Впрочем, неприязнь к Гюго не мешала Пушкину черпать из его текстов запоминающиеся мелочи. До сих пор никто, кажется, не обращал внимания на то, что известные и часто цитируемые слова из статьи «Александр Радищев» (под текстом которой выставлена дата 3 апреля 1836 года) о «львином реве колоссального Мирабо» [Пушкин 1937–1959: XII, 34] представляют собой почти буквальный перевод пассажа из «Этюда о Мирабо», который Гюго опубликовал в январе 1834 года отдельной книгой [Hugo 1834б: 64]65, а в марте того же самого 1834 года включил во второй том своего сборника «Статьи о литературе и философии», брюссельское переиздание которого, как мы уже упоминали, имелось в библиотеке Пушкина. Здесь Гюго пишет о Мирабо, что «поднявшись на трибуну, он поводил колоссальными плечами, точно боевой слон, выступающий в поход с башней на спине» («il avait un colossal mouvement d’épaules comme l’éléphant qui porte sa tour armée en guerre»), а «голос его, даже когда он всего лишь подавал короткую реплику с места, имел устрашающе революционный тон и звучал среди собрания, точно рев льва в зверинце» («comme le rugissement du lion dans la ménagerie»). Само по себе сравнение Мирабо со львом не является изобретением Гюго; оно довольно широко использовалось и раньше. Брошюра Мерлена из Тионвиля «Портрет Робеспьера» (1795), начинающаяся с перечня деятелей революции и животных, на которых они похожи, отождествляет Мирабо со львом [Merlin 1795: 1]; об «осанке льва» говорится в заметке о жизни Мирабо, предваряющей его «Сочинения» 1822 года [Mirabeau 1822: XV]; «шевелюра Мирабо, похожая на гриву влюбленного или разъяренного льва» упоминается в романе Жюля Жанена «Барнав» (1831, ч. 3, гл. 1) и в его же очерке «Мирабо» (1831) [Janin 1831: 25, 182]66, но «ревом льва» голос «колоссального» Мирабо назван именно у Гюго.

Правда, в том издании «Статей о литературе и философии», которое имелось в библиотеке Пушкина, страница с интересующим нас пассажем о львином реве не разрезана [Hugo 1834а: 2, 279]. Однако у Пушкина были и другие возможности познакомиться с этим фрагментом.

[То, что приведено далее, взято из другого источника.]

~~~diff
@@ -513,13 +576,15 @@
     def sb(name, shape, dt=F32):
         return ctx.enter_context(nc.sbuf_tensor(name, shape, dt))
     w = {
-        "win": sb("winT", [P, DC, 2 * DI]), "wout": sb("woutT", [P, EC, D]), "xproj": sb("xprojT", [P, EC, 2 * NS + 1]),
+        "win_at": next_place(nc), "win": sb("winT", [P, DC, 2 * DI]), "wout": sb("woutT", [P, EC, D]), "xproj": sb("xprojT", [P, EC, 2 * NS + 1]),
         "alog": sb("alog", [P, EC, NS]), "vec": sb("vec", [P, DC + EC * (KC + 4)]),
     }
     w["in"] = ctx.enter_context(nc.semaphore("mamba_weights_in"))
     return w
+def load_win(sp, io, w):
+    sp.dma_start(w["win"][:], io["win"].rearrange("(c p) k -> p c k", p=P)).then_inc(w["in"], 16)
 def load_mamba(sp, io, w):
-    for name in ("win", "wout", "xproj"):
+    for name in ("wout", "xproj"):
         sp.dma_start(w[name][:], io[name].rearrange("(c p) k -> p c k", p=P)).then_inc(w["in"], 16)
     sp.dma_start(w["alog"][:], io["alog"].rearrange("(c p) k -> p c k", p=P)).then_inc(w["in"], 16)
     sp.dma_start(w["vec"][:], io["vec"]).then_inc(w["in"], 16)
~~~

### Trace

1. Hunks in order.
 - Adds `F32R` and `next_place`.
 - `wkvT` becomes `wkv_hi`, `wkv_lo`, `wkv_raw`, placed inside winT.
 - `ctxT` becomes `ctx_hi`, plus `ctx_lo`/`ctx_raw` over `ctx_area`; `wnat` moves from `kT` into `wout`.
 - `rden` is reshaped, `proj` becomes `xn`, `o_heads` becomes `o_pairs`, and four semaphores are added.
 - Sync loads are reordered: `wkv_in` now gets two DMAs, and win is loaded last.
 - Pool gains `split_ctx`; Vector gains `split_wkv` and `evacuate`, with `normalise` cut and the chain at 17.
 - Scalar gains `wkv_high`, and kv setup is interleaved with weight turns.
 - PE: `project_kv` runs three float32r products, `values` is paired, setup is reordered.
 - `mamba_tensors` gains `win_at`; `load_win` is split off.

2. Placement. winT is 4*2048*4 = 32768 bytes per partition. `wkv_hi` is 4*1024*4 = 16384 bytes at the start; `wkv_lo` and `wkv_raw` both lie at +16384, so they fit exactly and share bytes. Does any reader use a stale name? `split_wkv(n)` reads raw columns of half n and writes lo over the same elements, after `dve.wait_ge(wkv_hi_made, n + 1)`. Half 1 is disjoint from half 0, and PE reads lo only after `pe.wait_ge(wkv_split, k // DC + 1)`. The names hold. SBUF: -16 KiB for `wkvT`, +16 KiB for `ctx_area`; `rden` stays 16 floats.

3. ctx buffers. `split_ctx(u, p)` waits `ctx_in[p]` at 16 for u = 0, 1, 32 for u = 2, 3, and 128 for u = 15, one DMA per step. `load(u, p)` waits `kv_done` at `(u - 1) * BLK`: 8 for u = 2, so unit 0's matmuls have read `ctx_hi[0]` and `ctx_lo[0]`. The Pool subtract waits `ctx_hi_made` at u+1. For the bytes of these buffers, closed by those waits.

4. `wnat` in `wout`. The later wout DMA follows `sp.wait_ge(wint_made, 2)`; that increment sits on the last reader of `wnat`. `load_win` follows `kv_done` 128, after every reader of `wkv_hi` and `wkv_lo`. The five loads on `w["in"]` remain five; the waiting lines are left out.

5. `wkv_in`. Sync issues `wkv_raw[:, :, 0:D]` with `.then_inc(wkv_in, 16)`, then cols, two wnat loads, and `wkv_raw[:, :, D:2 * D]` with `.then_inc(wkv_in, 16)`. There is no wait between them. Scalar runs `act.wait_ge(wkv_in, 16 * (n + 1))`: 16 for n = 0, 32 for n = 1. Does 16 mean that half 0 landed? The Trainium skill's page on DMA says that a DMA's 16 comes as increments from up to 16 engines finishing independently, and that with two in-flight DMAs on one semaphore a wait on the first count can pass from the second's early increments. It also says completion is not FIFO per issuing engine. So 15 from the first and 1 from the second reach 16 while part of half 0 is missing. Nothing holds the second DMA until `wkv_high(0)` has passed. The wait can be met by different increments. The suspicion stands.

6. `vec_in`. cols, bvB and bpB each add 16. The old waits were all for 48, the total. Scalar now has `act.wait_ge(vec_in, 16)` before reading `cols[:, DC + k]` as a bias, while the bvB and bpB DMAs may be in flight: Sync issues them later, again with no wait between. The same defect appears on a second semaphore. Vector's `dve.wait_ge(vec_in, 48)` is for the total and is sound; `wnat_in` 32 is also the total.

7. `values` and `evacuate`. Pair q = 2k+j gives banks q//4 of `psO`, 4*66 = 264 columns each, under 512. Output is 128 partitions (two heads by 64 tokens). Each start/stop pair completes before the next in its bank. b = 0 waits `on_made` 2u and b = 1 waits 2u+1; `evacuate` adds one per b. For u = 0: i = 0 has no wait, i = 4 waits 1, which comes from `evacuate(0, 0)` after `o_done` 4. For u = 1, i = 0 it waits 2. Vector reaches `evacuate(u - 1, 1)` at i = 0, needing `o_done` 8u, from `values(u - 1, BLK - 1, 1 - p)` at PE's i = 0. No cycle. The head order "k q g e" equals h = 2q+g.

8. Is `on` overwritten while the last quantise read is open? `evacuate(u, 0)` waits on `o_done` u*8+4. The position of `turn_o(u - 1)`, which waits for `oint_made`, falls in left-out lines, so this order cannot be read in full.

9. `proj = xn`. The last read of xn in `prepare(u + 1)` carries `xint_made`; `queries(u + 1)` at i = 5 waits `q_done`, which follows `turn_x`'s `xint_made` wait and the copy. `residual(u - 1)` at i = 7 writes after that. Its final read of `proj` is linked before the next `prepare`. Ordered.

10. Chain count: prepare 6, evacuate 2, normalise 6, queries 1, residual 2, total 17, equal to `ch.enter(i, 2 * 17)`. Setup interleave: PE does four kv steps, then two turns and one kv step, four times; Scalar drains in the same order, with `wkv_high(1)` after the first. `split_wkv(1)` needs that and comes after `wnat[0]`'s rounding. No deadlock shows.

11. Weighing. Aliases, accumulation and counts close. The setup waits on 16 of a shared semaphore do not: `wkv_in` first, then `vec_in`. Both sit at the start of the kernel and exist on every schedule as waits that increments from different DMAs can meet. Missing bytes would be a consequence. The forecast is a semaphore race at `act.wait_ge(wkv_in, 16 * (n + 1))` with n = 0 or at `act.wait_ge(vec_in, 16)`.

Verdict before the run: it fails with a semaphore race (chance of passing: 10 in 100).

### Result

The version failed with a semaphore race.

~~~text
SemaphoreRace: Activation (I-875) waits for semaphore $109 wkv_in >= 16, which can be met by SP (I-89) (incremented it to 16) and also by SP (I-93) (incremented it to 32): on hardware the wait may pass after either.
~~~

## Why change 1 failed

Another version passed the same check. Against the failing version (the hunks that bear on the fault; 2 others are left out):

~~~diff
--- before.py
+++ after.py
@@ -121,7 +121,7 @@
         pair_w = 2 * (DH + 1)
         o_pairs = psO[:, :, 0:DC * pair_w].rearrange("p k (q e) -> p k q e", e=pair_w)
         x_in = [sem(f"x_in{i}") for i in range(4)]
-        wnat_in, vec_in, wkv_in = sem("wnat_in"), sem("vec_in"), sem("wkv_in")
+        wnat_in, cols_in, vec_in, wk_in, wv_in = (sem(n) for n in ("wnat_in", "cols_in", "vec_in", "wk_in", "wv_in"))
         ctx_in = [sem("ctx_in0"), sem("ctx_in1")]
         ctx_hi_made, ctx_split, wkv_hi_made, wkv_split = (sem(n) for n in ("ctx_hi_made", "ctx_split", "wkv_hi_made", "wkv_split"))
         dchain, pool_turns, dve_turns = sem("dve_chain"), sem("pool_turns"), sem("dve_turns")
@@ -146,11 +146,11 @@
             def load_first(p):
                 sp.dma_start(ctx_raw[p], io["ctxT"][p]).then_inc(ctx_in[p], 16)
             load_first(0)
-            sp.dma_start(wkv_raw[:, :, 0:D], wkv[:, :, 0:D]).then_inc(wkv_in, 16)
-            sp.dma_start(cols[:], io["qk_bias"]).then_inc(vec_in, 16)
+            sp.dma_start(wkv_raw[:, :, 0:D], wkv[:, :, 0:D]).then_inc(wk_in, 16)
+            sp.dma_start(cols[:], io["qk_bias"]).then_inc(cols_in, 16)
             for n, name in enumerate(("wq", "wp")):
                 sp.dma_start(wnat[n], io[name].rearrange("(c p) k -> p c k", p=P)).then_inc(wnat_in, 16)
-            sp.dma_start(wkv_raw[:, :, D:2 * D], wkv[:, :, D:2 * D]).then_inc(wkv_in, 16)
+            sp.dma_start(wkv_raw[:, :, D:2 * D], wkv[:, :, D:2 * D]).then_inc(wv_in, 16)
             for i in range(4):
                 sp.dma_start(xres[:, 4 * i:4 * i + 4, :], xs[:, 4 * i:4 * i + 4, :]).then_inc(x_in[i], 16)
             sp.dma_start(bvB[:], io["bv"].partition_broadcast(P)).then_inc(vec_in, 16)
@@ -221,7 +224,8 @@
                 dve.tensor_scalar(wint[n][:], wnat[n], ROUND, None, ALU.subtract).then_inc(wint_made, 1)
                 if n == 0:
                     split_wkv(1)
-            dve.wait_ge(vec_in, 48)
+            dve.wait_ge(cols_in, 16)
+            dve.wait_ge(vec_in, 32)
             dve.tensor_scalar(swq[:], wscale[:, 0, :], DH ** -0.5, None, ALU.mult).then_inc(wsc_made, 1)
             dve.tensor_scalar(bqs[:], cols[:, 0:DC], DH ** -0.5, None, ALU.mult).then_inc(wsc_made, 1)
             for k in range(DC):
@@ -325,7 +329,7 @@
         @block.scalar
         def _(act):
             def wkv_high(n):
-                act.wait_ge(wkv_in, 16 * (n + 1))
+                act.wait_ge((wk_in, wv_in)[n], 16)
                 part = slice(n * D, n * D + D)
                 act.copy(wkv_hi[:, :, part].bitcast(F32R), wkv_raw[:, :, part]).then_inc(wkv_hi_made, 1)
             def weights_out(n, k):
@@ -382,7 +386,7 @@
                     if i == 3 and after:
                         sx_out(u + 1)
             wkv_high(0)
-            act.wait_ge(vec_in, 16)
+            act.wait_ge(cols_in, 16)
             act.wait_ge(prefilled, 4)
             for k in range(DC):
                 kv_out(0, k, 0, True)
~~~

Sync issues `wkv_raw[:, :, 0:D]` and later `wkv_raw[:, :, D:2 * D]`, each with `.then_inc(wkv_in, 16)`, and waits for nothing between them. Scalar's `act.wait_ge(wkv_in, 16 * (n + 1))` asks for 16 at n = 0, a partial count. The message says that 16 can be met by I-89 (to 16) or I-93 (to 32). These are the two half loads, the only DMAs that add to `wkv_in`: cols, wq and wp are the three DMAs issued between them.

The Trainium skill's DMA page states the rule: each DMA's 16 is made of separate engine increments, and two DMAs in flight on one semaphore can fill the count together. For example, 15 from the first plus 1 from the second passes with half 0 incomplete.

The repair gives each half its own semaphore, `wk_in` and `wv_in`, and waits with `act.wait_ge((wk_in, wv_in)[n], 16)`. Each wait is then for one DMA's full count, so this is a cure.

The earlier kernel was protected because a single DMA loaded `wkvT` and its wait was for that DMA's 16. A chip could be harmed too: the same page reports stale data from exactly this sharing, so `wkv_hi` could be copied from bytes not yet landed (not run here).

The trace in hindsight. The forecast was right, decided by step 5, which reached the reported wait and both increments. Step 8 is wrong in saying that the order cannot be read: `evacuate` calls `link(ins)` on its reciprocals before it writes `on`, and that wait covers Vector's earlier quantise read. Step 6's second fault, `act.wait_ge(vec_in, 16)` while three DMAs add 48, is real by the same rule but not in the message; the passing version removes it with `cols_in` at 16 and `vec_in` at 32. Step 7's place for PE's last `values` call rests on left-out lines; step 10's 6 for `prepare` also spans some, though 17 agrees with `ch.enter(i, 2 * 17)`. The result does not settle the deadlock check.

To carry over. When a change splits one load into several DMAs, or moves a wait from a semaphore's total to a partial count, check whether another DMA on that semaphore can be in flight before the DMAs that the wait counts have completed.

Дело в том, что очерк Гюго о Мирабо сразу по выходе был в том же 1834 году перепечатан многократно; помимо двух парижских изданий (отдельного и в составе «Статей о литературе и философии») и перепечатки в двух бельгийских изданиях «Статей» (том, которое имелось у Пушкина, и другом, выпущенном брюссельским издателем Луи Оманом) следует назвать еще перепечатку очерка в первом томе «Биографических, литературных и политических записок Мирабо», составленных его приемным сыном Люка де Монтиньи. Оригинальное парижское издание этих «Записок Мирабо» очерка Гюго не содержит, но оба брюссельских издателя (Мелин и Оман) сочли необходимым ради привлечения публики включить его в первый том и даже объявили об этом на титульном листе, что, между прочим, вызвало протест составителя в «Journal des Débats» 20 января 1834 года (см. также: [Mirabeau 1835: 6, I-II). Так вот, издание Омана [Mirabeau 1834] также имелось в библиотеке Пушкина [Модзалевский 1910: 291, № 1179]. Четвертый, пятый и шестой тома Пушкин, одновременно с девятью томами сочинений Мирабо, приобрел в книжной лавке Беллизара 3 февраля 1836 года, незадолго до окончания статьи «Александр Радищев»67, а первые три тома «Записок» у него, по всей вероятности, в это время уже имелись68. Интересующаяся нас фраза о львином реве располагается в первом томе «Mémoires de Mirabeau» в издании Омана на странице XXXVI69, а этот том в пушкинской библиотеке разрезан весь целиком.